それがどんな意味を持つのか、知らないほどの子供ではない。


とはいえ、働きづめで、兄と姉が二人ずついて、とてもじゃないが母には自由になる時間など一秒たりともない。

だから、母が不貞をした、とは誰も思わなかったのだろう。

問題があるのは母ではなく……シエラだということだ。

忌み子、取り換えっ子、言い方はいろいろあるが、要はまともに神から授かった赤子ではない。




だが、シエラが驚いたのは、そこではなかった。

ブルークオーツを思わせる、透明な青。

その瞳の持ち主を知らないですって?

この青は、アルノー家の特徴だ。

英雄である父の色だ。

それを知らない?

ということは……。




シエラは必死で頭を働かせた。

とりあえず、今最も恐ろしいのは、村に送り返されることだ。

次に、このまま拘束されてしまうこと。

両方を防ぐために、どうすればいいだろう。


とにかく……嘘はできるだけつかないほうがいい。

司祭はともかく、セヴィランは頭が切れそうだ。




「あの……そうなんです」

「うん?」

「家族でも、村でも、私だけ目の色が違って、ずっといじめられてきました。

 それで、本当のお父さんを探そうと思って、逃げて来たんです」


嘘ではないが、本当のことをちょっと省略してそう言った。

男たちは、途端に、気の毒そうな顔をする。


「ああ……そうだろうねえ」

「そうか、大変だったろうね」


人が良すぎるのではないか?

シエラはちょっと心配になったが、すこぶる都合が良いので、悲しそうな顔をしてみせた。


「でも……お知り合いにはいなそうなんですね……」

「うーん、俺はね。

 ロンドール、お前は?」

「俺もないな」

「あっ、でもほら、俺たちそんなに貴族の集まりに出てないし、知らないだけかもしれないし!」

「そうだな、俺はともかく、セヴィランも逃げ回っているからな」


なぜかにらみ合い出した男たちに、シエラは必死に言った。


「お父さんを探すのは無理そうだって分かりました、でも村には帰りたくないです!

 自分で仕事を見つけるので、送り返さないでください!」


同情してもらえているうちに解放されたい。

言い募るシエラに対し、男たちは、ちらりと横を見た。

そこにあるのはシエラのかばんと、取り出し並べられた中身だ。


堅パンのかけらが一個。

100シリン硬貨が四枚。

ショールが一枚。

下着が二枚。

以上。



「……とりあえずね、君の魔力はとても強いから、とてもこのまま解放はできないんだ。

 上司には報告しなくちゃいけない。

 俺は君の件で正式に出動しているから。

 でも、悪いようにはしない。

 だから、ちょっと待っててほしい」


真剣な顔でセヴィランに言われ、仕方なく頷いた。

シエラのためにこの事実をもみ消すなんて、あとでばれたら懲戒ものだ。

彼の言い分はよく分かった。




セヴィランが出て行き、目配せされて残った司祭が、正面の椅子に座りなおした。


「今日は、過激な上司は休日のはずだから、あとはあいつがなんとか言いくるめてくれるのに期待しよう。

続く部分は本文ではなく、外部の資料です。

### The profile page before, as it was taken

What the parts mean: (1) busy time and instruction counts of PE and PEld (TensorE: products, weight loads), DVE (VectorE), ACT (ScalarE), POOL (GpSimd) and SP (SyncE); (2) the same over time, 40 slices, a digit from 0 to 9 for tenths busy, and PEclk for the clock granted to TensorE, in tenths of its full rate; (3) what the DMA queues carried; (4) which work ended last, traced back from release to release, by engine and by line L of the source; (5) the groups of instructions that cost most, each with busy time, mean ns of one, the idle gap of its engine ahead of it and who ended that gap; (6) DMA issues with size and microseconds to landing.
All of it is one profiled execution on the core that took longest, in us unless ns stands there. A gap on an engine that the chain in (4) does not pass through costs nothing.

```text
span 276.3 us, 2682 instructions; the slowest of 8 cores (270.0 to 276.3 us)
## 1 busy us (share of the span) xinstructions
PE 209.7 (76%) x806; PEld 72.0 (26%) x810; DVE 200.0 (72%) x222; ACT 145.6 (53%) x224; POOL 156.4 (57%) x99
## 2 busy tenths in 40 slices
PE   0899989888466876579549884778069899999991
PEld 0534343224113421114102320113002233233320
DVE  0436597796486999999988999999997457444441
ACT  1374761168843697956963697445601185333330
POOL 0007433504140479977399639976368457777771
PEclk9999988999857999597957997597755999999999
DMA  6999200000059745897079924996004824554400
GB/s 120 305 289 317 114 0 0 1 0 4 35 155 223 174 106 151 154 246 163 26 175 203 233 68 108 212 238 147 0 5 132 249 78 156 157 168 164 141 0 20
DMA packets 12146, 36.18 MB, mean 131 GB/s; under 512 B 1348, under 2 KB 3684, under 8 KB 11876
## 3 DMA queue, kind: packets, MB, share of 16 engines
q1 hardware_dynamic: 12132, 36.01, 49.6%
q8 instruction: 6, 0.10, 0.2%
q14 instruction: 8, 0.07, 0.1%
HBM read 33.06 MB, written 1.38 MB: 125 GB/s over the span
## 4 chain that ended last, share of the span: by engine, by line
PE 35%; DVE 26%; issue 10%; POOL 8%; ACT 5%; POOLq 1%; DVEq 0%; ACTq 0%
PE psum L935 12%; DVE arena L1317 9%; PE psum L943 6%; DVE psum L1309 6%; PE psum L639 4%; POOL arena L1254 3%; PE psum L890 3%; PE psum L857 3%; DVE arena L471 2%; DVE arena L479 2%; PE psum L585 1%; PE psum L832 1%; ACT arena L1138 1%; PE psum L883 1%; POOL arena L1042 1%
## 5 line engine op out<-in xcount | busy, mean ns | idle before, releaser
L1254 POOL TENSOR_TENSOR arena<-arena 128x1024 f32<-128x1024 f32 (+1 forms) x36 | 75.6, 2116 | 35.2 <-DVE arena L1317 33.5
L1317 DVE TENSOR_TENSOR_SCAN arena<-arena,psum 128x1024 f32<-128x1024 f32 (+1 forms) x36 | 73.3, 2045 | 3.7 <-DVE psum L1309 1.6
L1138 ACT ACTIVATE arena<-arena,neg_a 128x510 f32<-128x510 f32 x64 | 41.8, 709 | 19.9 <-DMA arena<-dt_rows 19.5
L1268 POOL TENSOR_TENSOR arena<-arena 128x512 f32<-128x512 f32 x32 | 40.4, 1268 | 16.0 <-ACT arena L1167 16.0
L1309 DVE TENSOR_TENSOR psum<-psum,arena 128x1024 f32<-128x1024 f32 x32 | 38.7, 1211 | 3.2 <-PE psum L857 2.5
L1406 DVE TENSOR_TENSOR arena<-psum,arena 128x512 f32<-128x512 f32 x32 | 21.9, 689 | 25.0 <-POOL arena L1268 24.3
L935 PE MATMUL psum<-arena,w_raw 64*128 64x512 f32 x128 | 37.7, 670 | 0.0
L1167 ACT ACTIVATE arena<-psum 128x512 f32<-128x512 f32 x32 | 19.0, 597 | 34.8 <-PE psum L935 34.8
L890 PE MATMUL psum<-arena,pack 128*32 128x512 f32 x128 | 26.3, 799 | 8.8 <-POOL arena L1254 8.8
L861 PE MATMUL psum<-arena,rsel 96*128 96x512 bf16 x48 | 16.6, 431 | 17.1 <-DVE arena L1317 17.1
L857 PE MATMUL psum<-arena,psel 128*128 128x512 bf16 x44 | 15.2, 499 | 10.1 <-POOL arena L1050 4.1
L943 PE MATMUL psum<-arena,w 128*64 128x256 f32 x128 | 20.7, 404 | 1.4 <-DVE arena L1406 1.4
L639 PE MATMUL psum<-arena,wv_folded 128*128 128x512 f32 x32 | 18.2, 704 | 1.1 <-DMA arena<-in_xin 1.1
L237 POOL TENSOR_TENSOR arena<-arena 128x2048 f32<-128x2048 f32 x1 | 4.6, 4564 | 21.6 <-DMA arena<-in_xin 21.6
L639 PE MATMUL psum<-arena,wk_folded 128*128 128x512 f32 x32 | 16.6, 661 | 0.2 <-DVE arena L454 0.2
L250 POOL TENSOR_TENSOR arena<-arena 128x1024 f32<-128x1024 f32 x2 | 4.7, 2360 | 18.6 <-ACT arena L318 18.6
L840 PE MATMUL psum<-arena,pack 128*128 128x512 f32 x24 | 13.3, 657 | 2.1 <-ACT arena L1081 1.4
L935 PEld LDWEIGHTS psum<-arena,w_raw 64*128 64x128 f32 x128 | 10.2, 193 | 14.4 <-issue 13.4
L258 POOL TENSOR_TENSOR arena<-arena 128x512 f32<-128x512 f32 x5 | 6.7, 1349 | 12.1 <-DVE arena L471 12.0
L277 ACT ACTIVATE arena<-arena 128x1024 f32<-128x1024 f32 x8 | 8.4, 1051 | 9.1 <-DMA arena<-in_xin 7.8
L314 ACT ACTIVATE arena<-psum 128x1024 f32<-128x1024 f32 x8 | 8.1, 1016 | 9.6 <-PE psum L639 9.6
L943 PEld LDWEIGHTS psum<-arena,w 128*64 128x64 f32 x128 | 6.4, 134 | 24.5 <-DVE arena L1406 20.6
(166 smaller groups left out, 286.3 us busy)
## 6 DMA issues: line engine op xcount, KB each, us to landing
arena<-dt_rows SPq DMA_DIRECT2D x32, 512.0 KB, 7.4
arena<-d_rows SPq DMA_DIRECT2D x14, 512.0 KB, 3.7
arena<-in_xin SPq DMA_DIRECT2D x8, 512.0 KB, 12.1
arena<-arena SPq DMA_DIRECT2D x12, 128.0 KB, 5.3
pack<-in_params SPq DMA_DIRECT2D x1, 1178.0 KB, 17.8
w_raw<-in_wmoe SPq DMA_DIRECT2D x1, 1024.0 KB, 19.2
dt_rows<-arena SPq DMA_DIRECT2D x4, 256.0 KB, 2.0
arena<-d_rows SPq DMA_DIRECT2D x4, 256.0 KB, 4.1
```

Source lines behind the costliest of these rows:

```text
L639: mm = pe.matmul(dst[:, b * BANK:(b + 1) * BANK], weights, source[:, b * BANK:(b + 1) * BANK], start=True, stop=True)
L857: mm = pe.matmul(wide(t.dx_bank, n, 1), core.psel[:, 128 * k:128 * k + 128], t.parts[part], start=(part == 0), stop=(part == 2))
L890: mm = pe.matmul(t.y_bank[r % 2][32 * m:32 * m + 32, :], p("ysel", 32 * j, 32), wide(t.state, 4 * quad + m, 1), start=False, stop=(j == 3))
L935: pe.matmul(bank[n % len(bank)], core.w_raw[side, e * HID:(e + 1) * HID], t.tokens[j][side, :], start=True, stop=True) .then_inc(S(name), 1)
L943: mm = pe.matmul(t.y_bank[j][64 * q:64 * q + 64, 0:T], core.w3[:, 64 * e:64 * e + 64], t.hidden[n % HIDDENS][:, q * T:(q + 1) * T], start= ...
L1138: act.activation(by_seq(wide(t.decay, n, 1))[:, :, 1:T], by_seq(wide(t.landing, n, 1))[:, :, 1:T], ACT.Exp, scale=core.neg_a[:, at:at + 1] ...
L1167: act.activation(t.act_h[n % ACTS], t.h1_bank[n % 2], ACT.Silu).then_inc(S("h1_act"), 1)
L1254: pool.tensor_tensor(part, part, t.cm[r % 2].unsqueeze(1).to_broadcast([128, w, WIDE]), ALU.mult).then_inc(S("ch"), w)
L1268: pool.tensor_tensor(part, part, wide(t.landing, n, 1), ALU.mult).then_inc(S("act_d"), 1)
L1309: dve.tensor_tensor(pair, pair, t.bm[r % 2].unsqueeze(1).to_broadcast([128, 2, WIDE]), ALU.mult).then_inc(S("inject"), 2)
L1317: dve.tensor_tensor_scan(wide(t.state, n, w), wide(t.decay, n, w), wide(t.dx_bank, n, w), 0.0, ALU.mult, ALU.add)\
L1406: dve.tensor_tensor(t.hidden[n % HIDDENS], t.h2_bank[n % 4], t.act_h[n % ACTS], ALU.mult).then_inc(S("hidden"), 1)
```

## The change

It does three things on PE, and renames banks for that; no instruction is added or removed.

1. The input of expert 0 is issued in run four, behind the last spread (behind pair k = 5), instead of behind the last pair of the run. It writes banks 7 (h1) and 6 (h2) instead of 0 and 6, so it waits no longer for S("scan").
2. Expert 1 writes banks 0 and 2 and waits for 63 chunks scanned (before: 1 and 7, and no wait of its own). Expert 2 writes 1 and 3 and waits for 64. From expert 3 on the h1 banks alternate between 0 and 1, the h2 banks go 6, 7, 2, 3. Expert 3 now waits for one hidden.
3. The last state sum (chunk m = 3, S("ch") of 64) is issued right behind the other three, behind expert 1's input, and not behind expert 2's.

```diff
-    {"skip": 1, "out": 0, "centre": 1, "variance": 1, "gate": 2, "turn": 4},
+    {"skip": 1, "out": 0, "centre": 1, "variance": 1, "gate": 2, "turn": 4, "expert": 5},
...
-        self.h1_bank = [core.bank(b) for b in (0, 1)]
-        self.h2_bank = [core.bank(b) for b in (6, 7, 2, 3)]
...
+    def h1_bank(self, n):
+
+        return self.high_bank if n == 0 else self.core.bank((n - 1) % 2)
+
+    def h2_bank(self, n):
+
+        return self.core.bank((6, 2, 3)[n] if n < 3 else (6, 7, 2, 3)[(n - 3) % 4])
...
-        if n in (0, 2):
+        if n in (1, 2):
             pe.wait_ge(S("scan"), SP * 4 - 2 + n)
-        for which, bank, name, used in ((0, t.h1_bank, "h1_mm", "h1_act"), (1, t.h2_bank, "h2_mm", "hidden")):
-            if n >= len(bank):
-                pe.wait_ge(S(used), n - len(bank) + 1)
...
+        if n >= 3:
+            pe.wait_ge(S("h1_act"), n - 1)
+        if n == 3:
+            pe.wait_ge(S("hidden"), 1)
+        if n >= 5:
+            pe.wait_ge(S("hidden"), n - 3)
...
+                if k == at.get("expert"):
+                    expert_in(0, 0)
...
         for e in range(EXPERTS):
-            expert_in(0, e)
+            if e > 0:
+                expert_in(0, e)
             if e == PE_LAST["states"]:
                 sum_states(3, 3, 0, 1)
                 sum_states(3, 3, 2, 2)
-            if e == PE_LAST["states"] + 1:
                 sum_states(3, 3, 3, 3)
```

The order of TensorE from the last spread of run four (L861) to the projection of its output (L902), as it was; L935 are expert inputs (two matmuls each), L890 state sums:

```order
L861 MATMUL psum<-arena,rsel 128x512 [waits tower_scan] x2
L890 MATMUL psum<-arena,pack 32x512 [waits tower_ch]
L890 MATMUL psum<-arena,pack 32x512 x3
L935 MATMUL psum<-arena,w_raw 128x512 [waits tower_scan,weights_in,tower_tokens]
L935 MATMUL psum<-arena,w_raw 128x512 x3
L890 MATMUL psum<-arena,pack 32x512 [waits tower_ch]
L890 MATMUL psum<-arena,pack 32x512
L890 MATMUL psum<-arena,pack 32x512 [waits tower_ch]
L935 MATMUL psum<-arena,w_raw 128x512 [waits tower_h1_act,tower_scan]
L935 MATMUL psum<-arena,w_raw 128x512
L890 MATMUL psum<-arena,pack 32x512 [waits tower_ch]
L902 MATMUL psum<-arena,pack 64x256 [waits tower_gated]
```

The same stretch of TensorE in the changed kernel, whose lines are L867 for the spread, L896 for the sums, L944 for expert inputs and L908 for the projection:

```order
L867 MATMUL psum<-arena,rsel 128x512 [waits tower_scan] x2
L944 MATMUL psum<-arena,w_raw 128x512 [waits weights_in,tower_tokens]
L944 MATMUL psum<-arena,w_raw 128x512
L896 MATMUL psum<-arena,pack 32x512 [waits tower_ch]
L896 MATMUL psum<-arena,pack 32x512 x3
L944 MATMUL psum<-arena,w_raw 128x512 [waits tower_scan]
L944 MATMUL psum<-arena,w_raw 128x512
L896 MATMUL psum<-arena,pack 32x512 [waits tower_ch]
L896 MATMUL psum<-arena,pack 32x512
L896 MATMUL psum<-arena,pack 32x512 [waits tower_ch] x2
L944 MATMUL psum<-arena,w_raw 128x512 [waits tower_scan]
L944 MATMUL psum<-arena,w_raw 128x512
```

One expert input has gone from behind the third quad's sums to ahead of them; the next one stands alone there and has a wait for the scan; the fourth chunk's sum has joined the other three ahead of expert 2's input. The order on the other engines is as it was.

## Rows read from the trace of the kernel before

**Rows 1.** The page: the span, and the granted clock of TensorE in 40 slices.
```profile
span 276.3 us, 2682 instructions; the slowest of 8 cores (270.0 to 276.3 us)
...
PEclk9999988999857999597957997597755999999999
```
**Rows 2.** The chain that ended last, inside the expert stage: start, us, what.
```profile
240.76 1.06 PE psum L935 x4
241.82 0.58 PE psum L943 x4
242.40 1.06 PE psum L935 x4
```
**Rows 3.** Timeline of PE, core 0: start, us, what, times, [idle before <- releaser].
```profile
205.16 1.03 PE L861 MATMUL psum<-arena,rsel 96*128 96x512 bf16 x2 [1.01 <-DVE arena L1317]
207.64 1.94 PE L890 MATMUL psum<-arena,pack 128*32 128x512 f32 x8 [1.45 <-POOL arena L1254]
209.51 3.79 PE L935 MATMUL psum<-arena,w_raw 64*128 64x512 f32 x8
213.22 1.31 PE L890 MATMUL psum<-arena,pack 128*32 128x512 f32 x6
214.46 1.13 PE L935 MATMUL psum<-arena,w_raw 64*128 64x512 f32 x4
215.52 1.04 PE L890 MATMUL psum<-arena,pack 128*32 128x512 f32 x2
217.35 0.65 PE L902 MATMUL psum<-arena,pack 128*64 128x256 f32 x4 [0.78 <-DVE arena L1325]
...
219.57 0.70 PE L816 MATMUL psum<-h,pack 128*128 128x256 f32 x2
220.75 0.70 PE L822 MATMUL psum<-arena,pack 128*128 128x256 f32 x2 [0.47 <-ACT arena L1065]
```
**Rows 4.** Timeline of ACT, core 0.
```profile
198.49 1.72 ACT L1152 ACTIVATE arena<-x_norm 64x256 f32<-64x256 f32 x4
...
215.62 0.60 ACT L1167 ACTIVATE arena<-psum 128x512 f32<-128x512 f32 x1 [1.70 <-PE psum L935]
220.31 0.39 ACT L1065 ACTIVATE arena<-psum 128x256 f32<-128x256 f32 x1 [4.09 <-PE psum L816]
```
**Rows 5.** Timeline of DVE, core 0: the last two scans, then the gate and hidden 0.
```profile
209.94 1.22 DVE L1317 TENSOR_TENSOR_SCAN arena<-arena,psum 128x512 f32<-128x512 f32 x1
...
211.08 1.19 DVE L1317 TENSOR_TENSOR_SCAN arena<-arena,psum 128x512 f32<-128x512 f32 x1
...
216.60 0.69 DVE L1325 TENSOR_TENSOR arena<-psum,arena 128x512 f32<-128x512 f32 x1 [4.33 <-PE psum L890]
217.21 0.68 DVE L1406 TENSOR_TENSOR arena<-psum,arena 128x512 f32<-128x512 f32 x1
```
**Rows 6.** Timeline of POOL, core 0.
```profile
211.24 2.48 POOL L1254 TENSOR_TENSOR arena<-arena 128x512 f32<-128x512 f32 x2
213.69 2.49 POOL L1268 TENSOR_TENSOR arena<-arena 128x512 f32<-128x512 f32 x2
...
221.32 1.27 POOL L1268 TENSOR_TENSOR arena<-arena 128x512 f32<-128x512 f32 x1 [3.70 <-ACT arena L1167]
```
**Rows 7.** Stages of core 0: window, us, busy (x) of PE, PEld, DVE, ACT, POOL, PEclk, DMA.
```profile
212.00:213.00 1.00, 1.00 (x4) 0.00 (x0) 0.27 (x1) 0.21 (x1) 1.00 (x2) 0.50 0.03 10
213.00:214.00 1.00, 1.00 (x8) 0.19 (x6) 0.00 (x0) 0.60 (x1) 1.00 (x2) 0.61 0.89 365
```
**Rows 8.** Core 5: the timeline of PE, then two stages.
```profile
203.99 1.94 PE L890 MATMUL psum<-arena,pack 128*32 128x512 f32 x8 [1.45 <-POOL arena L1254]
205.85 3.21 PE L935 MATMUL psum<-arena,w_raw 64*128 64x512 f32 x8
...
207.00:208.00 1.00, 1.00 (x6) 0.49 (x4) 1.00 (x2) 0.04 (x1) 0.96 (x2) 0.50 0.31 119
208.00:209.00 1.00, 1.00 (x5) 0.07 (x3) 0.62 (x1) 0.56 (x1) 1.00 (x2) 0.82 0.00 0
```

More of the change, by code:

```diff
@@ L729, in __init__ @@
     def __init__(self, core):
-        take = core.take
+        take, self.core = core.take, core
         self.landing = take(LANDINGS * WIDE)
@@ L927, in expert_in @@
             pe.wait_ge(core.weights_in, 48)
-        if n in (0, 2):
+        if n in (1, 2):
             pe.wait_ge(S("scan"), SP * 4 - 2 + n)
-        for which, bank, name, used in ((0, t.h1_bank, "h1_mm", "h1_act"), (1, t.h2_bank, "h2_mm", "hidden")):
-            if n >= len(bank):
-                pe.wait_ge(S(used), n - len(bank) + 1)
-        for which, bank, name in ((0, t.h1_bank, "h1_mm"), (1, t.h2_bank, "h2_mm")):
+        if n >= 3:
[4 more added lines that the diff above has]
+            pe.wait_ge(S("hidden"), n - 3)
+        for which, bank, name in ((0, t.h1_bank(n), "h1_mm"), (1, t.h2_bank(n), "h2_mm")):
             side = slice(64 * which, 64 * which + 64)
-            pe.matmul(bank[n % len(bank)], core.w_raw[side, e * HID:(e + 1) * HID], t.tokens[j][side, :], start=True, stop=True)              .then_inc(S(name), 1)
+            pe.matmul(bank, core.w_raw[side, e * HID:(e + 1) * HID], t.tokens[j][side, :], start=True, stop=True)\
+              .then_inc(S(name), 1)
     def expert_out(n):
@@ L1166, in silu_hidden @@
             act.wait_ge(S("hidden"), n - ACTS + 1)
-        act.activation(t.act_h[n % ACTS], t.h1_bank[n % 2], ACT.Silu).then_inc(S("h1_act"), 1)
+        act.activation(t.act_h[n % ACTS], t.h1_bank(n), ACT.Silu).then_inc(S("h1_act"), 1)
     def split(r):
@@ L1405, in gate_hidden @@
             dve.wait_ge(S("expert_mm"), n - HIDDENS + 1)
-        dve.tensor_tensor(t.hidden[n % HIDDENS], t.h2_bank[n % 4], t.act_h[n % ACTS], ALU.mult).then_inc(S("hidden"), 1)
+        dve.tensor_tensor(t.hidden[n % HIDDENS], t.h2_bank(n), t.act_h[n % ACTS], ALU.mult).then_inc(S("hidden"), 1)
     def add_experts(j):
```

一番いいのは、悪いことしません、っていう誓約をして解放されることだけど……」

「可能性はどれくらいですかね」

「15%ってとこかな……」

「低……」


シエラは仕方なく、出された水を飲んだ。

思った通りそれはとてもぬるい。

顔をしかめたシエラに気づいたのか、司祭は手を伸ばし、コップに手をかざして小さく呟いた。

ひんやりした温度が指先に伝わる。

一口飲んで、凍るぎりぎりまで冷やしてある水に、思わず笑みが出た。

司祭もにこりとし、平和な空気が流れた時。



部屋のドアが、バァン!と豪快に開けられた。



「こいつか、その魔力持ちの庶民っていうのは!!

 なんだぁ?

 くさっ、なんだ、小汚ねえな!!」



髭の、熊のような、軍服の大男。

情報部の過激な大佐(カーネル)、アティカ・ローズ。



その男が放った言葉に、14歳のシエラは……泣いた。